___ Records supplied
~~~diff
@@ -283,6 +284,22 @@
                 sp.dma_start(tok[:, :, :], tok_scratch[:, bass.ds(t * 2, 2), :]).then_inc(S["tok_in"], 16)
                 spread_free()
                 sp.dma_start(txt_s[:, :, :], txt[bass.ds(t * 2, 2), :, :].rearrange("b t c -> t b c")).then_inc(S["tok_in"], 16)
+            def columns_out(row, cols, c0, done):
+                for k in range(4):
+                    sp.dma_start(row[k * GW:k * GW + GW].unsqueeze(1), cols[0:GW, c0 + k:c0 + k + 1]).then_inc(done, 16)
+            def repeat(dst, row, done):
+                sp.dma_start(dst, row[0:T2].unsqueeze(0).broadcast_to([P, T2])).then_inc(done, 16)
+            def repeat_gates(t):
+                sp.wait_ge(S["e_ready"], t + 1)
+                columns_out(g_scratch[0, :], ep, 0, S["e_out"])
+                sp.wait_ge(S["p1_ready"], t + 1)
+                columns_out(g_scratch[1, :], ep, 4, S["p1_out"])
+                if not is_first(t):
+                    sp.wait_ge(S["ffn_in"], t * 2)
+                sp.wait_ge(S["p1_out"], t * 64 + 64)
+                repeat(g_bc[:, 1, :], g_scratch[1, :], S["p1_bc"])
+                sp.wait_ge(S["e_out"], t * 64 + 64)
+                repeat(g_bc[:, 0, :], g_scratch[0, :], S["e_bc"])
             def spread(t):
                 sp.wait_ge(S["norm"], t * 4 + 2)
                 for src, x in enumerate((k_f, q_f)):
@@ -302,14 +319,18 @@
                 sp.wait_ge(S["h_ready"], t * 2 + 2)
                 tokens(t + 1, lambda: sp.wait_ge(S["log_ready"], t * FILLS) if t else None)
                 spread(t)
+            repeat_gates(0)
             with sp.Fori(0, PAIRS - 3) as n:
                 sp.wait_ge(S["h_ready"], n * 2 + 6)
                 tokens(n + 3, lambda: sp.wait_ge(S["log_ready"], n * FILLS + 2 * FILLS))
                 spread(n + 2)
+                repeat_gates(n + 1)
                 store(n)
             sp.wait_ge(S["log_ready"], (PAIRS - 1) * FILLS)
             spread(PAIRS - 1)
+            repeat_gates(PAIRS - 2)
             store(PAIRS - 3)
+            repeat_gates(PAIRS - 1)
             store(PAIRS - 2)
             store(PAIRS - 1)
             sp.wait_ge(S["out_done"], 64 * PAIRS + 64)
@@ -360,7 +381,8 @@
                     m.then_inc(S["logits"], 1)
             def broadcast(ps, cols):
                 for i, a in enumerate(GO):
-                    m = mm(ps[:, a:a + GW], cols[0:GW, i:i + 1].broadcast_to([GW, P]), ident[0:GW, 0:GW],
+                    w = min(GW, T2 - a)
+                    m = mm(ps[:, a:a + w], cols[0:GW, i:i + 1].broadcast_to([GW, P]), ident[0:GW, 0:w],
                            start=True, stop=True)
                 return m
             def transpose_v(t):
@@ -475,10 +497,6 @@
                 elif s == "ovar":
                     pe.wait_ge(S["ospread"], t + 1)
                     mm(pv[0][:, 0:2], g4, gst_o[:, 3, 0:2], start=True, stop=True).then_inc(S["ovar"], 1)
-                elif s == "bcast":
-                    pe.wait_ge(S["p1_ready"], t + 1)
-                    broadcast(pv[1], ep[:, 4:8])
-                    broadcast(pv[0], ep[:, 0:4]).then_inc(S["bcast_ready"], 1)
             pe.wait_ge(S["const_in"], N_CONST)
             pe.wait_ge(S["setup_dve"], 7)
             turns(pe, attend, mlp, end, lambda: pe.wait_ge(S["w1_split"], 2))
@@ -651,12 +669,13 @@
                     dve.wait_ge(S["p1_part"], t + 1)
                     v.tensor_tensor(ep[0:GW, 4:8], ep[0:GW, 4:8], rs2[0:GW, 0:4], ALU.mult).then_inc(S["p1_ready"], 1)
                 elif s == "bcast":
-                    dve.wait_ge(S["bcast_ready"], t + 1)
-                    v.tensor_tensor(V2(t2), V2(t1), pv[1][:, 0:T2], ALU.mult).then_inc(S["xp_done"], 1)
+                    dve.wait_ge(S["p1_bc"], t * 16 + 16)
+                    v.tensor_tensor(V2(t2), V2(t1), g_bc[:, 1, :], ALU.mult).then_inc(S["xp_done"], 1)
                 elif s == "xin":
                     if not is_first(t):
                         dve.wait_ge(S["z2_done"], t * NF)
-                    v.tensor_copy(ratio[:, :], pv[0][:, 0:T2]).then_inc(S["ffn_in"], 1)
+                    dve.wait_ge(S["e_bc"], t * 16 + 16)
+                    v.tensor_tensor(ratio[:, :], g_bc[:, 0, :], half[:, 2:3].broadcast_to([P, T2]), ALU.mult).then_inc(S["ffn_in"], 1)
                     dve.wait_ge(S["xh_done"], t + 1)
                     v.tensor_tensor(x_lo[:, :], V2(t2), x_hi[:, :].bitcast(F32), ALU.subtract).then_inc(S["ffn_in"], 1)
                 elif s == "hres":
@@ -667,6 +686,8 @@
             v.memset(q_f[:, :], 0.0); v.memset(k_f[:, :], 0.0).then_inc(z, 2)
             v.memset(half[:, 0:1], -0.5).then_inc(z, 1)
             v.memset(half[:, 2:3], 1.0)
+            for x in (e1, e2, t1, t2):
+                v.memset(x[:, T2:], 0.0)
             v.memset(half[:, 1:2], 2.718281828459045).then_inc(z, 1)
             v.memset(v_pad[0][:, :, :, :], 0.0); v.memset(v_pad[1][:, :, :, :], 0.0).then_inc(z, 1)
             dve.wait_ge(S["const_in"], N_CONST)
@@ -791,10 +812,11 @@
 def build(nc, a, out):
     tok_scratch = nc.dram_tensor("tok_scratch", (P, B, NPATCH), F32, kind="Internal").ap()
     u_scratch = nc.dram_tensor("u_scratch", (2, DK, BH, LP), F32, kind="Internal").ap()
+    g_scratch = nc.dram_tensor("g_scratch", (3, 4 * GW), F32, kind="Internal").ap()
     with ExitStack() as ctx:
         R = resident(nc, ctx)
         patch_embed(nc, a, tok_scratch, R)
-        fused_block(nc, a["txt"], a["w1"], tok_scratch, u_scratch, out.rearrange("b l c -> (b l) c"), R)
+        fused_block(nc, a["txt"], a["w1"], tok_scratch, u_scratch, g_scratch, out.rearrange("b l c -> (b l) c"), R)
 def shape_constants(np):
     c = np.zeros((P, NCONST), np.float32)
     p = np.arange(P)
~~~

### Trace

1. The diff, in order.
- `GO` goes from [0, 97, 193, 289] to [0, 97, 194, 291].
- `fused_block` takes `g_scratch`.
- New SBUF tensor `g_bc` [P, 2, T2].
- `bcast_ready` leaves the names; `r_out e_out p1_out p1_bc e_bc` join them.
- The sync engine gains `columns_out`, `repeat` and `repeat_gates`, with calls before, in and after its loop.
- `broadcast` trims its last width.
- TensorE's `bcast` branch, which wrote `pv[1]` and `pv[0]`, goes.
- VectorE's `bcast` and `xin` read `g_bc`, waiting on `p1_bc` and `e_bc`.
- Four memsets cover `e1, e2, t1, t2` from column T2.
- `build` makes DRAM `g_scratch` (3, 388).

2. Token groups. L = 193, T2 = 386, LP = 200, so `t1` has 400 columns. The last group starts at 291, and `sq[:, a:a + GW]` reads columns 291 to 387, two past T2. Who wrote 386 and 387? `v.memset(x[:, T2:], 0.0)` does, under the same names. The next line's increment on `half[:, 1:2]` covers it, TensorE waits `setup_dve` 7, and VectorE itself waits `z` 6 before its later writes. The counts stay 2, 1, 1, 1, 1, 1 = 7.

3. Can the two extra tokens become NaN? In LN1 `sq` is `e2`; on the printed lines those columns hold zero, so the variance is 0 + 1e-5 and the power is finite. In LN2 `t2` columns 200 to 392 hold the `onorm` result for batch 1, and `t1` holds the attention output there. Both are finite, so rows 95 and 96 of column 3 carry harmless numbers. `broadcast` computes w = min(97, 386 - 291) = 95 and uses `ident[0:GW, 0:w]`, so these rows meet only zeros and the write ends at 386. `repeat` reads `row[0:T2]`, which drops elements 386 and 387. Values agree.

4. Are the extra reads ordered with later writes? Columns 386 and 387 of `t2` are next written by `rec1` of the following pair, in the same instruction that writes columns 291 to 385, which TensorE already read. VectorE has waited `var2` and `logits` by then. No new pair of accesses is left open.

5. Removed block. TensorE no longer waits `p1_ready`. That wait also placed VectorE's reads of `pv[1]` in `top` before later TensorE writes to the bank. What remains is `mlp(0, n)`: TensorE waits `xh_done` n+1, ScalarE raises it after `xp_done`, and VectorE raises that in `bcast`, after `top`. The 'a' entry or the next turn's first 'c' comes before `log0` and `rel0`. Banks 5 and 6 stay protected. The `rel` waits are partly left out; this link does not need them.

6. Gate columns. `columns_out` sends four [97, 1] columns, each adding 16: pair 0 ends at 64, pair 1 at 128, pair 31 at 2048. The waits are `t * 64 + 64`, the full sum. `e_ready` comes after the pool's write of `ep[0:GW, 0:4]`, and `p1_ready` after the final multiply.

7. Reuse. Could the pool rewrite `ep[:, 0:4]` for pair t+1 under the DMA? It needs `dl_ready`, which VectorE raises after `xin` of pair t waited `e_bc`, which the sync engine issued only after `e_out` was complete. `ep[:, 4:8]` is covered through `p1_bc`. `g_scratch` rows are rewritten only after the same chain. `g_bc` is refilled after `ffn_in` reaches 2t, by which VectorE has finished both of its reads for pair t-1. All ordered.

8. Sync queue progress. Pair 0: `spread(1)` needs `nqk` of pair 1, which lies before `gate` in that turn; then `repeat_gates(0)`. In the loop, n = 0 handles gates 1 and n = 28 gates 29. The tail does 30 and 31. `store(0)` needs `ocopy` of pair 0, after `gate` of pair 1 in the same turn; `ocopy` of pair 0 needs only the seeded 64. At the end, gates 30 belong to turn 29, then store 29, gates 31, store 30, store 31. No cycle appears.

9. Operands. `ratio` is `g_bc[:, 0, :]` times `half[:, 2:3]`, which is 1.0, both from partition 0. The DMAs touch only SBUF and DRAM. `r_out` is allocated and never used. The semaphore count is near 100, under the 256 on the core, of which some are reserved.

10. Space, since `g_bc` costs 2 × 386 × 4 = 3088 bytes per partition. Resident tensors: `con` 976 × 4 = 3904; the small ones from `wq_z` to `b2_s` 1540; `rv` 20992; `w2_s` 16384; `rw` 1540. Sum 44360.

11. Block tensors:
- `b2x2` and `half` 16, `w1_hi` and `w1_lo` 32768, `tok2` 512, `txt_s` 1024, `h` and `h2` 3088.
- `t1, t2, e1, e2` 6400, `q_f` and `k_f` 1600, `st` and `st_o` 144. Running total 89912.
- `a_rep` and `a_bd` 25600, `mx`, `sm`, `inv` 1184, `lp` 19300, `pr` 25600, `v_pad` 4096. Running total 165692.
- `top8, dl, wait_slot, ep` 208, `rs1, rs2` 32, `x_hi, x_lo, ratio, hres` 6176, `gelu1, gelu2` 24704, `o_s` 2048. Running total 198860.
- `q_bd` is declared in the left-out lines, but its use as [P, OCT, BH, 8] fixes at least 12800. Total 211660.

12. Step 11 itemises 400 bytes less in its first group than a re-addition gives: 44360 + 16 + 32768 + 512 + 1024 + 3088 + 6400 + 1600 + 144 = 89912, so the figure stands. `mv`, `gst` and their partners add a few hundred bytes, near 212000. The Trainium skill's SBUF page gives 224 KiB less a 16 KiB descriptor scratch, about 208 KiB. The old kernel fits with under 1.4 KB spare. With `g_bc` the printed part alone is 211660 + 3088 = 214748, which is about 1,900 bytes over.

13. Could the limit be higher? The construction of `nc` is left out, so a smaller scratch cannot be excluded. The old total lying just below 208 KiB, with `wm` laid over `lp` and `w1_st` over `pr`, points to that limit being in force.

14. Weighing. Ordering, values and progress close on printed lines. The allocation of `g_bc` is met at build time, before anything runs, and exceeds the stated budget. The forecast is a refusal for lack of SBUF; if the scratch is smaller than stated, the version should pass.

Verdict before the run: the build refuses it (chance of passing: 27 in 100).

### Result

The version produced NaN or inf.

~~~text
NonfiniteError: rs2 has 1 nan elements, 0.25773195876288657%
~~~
______
Description of the task:
Taking the entries above, restate exactly those lines that fall between the line with "Running total 165692." and the line with "14. Weighing. Ordering, values", keeping both of those lines too.

Exercise response:
- `a_rep` and `a_bd` 25600, `mx`, `sm`, `inv` 1184, `lp` 19300, `pr` 25600, `v_pad` 4096. Running total 165692.
- `top8, dl, wait_slot, ep` 208, `rs1, rs2` 32, `x_hi, x_lo, ratio, hres` 6176, `gelu1, gelu2` 24704, `o_s` 2048. Running total 198860.
- `q_bd` is declared in the left-out lines, but its use as [P, OCT, BH, 8] fixes at least 12800. Total 211660.

12. Step 11 itemises 400 bytes less in its first group than a re-addition gives: 44360 + 16 + 32768 + 512 + 1024 + 3088 + 6400 + 1600 + 144 = 89912, so the figure stands. `mv`, `gst` and their partners add a few hundred bytes, near 212000. The Trainium skill's SBUF page gives 224 KiB less a 16 KiB descriptor scratch, about 208 KiB. The old kernel fits with under 1.4 KB spare. With `g_bc` the printed part alone is 211660 + 3088 = 214748, which is about 1,900 bytes over.

13. Could the limit be higher? The construction of `nc` is left out, so a smaller scratch cannot be excluded. The old total lying just below 208 KiB, with `wm` laid over `lp` and `w1_st` over `pr`, points to that limit being in force.

14. Weighing. Ordering, values and progress close on printed lines. The allocation of `g_bc` is met at build time, before anything runs, and exceeds the stated budget. The forecast is a refusal for lack of SBUF; if the scratch is smaller than stated, the version should pass.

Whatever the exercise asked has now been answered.